The real issue in all of this is the quality of information in the ROW. On this topic, there are some opposing tendencies. I’m satisfied that the Lampasas site relocation in 2000 had a measurable impact and reported temperatures and demonstrates one more time, if further demonstration were needed, that you need impeccable meta-information and “good” sites if you want to develop the best quality long-term time series. You need to work out from the best data.
There are pros and cons to the USHCN network. It is a volunteer network, leading to some peculiar locations. Of course, some of these locations are by volunteers who should know better, such as presumably Atmoz’ University of Arizona. Somehow it seems unlikely to me that Canadian or Swiss weather services would have quite the same profusion of exotic violations of WMO standards.
On the other hand, there doesn’t seem to be any shortage of exotic stories about mis-measurement in various parts of the world. Without proper documentation by the national services, it’s hard to assess the situation.
However, weather stations in other countries seem far more likely to be located at airports and stations in the MCDW network which make up the lion’s share of reporting stations in the post-1993 GHCN network used by both CRU and GISS appear to be especially so. The classic urban heat island effect, as opposed to gross violations of WMO policy, would appear to be more of a consideration in these networks than in the USHCN network. (And of course, SSTs are different story again.)
Regardless of whether these station histories “matter”, surely there’s no harm in NASA (and GHCN) adopting rational approaches to their handling of the USHCN network. To that end, I would make several recommendations to NASA:
1. Use the NOAA USHCN version rather than the stale CDIAC and/or GHCN versions.

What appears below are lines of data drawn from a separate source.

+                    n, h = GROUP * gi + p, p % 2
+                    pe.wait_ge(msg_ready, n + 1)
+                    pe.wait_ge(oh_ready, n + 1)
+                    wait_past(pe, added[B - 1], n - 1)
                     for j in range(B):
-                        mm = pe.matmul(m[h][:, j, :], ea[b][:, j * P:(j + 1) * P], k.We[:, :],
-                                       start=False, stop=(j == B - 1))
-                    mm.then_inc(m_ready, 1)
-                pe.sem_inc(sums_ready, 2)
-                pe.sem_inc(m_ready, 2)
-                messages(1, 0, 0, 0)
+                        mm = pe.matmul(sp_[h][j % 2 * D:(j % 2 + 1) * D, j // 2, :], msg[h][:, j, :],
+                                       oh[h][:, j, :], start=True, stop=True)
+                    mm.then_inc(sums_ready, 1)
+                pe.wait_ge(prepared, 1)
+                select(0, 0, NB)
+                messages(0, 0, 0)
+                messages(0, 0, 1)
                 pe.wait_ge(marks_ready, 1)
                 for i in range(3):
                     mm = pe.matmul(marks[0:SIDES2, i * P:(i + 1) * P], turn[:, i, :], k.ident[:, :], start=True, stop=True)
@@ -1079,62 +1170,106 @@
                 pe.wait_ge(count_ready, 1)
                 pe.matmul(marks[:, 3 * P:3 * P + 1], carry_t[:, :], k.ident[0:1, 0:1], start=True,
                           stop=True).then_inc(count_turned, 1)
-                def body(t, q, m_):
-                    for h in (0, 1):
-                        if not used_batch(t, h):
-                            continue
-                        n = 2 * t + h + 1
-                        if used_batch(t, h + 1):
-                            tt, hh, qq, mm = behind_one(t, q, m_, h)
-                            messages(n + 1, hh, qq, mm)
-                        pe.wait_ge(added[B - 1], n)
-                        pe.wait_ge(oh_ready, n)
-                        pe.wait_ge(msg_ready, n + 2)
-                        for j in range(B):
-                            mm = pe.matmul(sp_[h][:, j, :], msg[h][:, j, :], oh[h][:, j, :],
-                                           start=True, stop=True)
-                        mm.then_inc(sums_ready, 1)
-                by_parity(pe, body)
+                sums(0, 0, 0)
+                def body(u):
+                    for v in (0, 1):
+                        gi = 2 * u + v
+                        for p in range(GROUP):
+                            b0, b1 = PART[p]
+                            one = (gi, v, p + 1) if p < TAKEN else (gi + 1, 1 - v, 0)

2. Lose the splice and the patch.
3. Use USHCN interpolations rather than Hansenizing interpolations.
4. Use TOBS or perhaps MMTS, and if MMTS is used, ensure that NOAA places this online.
For GHCN, I’d be interested in knowing exactly where are they getting their data from. (It’s not impossible that the difference that I noticed here, results from inconsistent USHCN versions – so maybe there’s something going on there as well.)

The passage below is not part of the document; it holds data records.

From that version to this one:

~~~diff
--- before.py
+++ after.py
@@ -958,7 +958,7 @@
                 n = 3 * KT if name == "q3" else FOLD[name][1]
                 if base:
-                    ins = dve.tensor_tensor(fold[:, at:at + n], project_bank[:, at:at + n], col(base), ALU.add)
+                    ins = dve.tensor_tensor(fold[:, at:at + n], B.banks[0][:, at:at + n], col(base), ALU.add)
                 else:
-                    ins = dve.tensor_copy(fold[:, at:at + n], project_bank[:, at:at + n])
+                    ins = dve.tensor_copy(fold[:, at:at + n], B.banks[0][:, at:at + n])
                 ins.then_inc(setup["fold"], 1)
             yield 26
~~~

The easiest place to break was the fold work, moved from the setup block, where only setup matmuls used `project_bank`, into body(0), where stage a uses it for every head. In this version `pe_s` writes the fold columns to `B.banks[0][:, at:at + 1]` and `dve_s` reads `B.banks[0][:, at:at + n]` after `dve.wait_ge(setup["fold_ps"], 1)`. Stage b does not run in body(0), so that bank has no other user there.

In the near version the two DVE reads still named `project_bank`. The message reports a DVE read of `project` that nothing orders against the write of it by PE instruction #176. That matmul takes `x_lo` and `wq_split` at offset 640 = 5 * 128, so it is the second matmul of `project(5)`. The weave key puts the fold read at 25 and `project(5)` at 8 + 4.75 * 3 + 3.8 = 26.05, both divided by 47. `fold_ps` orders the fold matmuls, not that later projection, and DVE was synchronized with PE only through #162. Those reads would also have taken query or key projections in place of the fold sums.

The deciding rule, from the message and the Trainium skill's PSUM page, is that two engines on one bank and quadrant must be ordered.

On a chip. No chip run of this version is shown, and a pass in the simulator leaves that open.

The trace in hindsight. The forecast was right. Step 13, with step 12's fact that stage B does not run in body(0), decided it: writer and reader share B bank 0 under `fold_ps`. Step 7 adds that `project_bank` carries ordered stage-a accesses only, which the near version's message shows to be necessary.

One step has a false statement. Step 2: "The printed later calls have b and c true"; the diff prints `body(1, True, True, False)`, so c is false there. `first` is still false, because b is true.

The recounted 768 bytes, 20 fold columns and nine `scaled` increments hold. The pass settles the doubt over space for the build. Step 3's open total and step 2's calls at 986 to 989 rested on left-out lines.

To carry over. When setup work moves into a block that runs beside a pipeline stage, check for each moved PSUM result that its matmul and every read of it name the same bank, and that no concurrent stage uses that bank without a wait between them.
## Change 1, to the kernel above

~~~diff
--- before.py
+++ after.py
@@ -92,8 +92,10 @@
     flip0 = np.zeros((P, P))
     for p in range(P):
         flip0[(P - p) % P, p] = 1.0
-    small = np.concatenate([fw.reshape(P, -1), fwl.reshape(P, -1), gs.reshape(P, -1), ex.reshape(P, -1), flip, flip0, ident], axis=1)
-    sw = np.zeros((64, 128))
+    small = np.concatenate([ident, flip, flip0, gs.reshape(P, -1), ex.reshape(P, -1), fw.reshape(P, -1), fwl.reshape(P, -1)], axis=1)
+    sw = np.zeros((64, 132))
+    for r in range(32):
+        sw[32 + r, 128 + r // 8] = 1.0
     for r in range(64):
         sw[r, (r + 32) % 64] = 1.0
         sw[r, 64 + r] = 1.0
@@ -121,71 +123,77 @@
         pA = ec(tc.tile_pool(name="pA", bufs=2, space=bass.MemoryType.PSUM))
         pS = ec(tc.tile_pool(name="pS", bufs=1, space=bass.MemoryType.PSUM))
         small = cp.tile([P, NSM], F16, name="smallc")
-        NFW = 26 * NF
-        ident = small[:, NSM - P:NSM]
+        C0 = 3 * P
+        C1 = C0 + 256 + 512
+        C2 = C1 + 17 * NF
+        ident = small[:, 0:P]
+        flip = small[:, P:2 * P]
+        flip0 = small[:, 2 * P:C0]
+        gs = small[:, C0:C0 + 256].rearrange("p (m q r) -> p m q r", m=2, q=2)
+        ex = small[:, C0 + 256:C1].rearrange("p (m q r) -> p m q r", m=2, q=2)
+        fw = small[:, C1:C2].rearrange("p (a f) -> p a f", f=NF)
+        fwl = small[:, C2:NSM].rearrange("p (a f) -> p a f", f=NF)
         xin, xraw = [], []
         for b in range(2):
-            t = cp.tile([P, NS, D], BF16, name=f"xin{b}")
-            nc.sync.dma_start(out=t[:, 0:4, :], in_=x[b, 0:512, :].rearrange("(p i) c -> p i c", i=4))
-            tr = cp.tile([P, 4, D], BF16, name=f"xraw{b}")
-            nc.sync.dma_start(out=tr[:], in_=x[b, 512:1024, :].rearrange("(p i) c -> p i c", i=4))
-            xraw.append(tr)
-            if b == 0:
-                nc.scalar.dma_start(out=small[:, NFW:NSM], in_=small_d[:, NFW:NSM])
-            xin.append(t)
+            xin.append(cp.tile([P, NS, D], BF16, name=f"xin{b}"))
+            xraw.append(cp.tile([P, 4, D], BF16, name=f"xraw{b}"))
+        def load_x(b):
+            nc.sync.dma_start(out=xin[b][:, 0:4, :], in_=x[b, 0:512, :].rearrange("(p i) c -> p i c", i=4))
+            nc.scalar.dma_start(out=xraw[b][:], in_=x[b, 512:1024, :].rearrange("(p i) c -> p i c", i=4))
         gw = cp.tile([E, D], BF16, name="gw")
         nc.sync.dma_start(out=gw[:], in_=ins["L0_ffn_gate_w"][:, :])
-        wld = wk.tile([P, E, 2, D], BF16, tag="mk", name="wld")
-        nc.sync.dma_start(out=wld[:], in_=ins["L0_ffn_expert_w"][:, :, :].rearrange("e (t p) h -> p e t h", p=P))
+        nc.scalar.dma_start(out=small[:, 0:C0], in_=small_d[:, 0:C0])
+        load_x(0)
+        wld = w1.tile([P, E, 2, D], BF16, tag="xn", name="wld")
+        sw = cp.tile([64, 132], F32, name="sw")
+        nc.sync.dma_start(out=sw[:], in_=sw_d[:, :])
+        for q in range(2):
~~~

Here’s the range of the ensemble (with the two versions with Y2K error removed.) The range of the ensemble in the early part of the century reaches about 1 deg C. The variation is not limitless. This range does NOT include the impact of the relocation which was the effect that we originally sought to measure – which is on top of this ensemble. I may try to update this graphic at some point when we know more about the relocation error.